» **EXERCISE**: Copy each line below that includes "taken".

» **EXERCISE INPUT**:
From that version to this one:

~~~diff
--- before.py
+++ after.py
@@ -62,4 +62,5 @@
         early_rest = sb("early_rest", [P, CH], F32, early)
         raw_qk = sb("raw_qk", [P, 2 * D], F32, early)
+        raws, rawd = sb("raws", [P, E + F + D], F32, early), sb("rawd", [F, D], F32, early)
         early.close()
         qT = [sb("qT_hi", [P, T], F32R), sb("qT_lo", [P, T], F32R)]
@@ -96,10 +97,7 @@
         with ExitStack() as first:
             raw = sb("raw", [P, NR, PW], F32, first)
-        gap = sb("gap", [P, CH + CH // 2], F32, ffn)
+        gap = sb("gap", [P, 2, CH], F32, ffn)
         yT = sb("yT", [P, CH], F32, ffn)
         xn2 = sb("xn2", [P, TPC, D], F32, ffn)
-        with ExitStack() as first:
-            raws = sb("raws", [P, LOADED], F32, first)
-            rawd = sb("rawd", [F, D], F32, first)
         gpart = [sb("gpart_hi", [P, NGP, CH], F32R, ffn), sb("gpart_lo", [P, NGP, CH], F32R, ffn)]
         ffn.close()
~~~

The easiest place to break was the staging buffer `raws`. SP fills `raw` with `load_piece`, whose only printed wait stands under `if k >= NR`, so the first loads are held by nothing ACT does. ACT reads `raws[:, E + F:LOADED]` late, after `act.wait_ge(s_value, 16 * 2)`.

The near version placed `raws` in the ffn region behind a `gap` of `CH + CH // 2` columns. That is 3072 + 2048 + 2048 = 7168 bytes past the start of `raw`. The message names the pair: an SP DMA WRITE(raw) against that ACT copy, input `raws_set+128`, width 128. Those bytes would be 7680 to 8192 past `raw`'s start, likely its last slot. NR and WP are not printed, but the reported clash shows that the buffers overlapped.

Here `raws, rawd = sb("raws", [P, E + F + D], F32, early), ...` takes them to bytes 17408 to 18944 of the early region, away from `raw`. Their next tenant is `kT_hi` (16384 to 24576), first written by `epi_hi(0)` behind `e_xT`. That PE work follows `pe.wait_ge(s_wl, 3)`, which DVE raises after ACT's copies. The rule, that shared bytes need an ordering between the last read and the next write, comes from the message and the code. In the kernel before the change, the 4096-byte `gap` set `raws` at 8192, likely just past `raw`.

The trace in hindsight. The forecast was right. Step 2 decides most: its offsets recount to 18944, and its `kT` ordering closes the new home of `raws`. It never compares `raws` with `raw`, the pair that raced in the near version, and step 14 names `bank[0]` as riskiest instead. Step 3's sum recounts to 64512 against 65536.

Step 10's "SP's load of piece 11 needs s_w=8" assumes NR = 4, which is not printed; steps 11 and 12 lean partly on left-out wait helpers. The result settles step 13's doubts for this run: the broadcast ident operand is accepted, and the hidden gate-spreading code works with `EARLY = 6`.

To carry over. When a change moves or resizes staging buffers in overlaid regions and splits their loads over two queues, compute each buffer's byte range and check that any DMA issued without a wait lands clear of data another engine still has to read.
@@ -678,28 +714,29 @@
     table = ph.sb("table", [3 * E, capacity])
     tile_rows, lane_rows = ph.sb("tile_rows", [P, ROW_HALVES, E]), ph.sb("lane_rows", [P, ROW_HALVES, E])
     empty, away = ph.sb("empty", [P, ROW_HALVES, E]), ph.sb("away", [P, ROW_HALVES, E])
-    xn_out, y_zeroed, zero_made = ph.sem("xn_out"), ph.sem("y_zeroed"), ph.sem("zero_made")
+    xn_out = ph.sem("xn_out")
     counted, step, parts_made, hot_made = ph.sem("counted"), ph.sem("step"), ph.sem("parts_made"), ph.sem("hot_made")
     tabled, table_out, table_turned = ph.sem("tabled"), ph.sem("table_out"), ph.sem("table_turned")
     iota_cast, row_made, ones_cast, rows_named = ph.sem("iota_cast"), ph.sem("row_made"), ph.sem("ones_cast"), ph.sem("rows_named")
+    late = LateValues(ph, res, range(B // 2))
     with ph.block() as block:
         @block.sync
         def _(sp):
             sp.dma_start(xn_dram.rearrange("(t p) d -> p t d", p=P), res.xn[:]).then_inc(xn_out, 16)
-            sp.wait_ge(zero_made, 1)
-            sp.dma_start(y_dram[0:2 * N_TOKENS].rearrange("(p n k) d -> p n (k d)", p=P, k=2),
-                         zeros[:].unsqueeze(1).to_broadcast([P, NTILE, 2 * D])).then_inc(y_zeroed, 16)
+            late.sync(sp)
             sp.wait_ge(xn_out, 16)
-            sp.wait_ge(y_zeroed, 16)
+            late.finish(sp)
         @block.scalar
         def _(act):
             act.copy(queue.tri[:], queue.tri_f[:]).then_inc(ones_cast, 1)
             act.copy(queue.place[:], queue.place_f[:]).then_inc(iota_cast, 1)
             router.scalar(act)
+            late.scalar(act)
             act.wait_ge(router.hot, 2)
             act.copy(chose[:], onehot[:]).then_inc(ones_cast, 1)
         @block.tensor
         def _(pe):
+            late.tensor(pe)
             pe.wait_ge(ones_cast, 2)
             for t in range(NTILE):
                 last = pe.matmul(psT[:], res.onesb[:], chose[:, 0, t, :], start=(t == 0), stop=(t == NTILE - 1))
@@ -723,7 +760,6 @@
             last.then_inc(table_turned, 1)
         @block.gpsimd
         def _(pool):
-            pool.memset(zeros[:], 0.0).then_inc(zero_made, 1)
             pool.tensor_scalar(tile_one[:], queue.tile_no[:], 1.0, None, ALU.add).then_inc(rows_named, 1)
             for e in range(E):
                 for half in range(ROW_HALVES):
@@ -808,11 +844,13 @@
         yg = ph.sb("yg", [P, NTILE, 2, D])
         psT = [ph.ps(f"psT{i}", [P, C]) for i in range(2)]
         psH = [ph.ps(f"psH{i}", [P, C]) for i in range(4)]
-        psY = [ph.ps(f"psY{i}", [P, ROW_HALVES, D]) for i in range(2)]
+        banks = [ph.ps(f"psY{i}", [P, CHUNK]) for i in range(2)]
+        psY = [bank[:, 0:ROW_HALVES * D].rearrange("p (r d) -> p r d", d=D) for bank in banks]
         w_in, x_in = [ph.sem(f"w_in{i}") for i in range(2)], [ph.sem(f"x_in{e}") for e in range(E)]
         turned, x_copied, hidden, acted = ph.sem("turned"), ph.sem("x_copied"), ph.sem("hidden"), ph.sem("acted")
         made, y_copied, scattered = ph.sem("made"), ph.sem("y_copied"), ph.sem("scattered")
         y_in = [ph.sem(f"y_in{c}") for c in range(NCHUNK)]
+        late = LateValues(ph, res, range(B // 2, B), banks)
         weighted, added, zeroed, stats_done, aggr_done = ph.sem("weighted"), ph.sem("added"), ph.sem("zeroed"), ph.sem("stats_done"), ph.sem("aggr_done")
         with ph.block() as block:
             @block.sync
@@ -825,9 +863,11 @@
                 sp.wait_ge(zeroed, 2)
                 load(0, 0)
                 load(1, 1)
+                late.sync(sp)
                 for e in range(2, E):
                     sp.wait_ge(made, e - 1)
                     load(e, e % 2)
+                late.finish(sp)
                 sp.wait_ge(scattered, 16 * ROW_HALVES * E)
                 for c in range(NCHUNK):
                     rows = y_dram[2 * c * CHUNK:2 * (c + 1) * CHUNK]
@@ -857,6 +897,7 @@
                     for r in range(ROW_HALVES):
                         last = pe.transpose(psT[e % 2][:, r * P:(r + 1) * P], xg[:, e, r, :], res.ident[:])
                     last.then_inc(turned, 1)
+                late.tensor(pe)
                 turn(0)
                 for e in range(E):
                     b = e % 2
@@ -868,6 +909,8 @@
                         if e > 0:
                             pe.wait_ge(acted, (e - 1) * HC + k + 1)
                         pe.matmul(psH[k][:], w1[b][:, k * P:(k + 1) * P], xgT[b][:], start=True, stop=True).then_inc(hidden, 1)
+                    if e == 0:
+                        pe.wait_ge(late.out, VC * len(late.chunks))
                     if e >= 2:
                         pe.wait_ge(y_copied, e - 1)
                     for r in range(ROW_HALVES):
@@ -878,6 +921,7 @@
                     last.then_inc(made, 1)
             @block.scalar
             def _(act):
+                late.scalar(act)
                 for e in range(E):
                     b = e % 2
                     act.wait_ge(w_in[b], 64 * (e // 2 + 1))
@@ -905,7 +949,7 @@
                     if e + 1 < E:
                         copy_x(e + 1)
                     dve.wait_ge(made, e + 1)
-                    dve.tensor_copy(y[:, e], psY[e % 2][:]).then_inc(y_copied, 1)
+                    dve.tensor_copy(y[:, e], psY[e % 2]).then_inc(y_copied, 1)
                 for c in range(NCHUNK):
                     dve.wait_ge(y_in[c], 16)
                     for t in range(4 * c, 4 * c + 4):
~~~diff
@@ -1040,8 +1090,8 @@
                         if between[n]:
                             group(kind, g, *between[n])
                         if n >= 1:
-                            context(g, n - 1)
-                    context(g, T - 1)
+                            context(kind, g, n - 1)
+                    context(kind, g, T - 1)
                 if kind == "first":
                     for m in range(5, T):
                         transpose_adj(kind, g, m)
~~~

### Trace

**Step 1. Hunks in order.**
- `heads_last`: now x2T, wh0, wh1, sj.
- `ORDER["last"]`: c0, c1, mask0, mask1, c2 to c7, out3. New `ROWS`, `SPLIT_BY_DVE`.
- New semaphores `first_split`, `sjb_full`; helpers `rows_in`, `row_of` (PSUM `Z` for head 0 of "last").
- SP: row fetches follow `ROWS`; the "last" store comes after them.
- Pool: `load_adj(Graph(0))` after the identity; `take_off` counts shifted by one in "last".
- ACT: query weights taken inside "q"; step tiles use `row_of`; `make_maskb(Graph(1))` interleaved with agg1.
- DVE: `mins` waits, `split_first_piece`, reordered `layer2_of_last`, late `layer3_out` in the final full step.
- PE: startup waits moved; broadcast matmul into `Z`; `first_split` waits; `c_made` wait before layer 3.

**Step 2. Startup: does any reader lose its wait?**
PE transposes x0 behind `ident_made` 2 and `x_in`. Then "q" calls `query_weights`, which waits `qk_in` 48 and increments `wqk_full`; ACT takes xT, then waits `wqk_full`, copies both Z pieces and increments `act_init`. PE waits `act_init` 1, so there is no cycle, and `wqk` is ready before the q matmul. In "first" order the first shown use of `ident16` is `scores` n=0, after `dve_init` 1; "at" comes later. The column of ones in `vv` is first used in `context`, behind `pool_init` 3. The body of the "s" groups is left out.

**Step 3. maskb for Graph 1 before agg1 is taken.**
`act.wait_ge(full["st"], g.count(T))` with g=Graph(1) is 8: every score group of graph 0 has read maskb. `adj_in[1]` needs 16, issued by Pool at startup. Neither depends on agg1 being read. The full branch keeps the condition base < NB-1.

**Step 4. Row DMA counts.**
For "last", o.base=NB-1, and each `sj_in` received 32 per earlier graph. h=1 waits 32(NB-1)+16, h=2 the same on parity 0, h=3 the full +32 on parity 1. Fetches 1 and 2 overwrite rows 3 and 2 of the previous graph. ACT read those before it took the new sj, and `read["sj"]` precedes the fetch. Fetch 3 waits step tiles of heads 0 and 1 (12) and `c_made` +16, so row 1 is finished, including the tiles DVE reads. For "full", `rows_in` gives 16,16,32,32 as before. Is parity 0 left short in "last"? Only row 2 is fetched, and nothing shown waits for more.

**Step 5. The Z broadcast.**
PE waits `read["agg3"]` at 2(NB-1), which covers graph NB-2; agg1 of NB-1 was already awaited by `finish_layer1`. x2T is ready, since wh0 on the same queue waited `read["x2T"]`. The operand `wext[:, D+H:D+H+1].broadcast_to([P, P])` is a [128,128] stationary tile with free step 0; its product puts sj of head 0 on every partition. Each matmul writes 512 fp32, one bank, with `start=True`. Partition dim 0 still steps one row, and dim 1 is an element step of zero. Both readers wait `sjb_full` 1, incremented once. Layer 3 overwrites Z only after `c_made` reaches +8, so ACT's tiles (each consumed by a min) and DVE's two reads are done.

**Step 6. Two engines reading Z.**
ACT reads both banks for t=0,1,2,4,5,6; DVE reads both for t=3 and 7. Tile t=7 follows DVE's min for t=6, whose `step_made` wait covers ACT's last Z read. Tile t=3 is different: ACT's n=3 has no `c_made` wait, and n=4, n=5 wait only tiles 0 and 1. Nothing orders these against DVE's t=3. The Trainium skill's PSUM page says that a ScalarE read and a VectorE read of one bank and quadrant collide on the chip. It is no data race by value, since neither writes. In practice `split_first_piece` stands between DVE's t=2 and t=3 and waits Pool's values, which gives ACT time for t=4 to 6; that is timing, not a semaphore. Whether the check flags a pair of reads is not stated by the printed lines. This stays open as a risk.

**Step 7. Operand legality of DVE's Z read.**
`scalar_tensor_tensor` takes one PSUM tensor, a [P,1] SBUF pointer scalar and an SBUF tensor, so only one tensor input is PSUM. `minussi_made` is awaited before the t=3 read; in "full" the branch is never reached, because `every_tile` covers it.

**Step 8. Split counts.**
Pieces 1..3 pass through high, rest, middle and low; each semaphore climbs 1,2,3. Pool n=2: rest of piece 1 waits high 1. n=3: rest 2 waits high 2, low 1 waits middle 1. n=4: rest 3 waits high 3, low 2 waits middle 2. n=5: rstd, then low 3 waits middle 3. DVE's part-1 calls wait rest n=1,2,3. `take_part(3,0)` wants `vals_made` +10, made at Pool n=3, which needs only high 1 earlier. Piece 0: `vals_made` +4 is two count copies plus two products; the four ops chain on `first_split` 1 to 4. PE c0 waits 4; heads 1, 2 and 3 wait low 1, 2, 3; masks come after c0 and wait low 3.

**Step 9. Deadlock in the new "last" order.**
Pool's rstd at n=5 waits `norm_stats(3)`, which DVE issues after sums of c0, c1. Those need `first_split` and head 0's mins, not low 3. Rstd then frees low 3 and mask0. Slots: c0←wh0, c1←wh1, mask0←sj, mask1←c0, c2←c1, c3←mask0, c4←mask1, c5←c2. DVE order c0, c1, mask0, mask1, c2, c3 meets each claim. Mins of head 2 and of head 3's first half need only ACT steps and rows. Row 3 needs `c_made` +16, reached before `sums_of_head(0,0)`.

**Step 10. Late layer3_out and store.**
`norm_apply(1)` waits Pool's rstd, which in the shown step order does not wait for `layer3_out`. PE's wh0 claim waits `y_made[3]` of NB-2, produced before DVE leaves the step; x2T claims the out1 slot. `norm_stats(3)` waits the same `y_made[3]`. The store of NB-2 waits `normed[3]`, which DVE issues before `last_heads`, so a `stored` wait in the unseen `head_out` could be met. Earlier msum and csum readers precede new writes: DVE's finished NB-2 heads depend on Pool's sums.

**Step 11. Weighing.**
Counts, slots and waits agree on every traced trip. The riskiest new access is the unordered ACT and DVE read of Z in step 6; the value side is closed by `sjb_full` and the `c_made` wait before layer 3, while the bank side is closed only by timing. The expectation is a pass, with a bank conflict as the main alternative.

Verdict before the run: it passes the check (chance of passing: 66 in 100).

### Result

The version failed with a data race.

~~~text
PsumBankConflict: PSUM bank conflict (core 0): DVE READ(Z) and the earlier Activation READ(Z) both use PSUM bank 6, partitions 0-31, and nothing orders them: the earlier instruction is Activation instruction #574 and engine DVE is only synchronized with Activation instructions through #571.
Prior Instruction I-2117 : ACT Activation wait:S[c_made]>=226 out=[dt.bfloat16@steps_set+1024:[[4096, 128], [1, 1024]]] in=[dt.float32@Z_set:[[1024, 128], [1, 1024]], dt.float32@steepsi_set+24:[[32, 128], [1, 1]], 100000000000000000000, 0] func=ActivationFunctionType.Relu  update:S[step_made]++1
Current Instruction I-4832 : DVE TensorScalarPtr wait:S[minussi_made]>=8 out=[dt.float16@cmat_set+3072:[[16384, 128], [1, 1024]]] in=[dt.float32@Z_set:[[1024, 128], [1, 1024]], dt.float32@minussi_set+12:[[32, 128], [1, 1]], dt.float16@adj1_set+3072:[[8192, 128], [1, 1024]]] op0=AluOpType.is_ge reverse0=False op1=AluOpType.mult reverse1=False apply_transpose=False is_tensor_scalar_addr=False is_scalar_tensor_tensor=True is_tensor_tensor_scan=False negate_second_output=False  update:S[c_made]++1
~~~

» **RESULT**:
- ACT: query weights taken inside "q"; step tiles use `row_of`; `make_maskb(Graph(1))` interleaved with agg1.
**Step 3. maskb for Graph 1 before agg1 is taken.**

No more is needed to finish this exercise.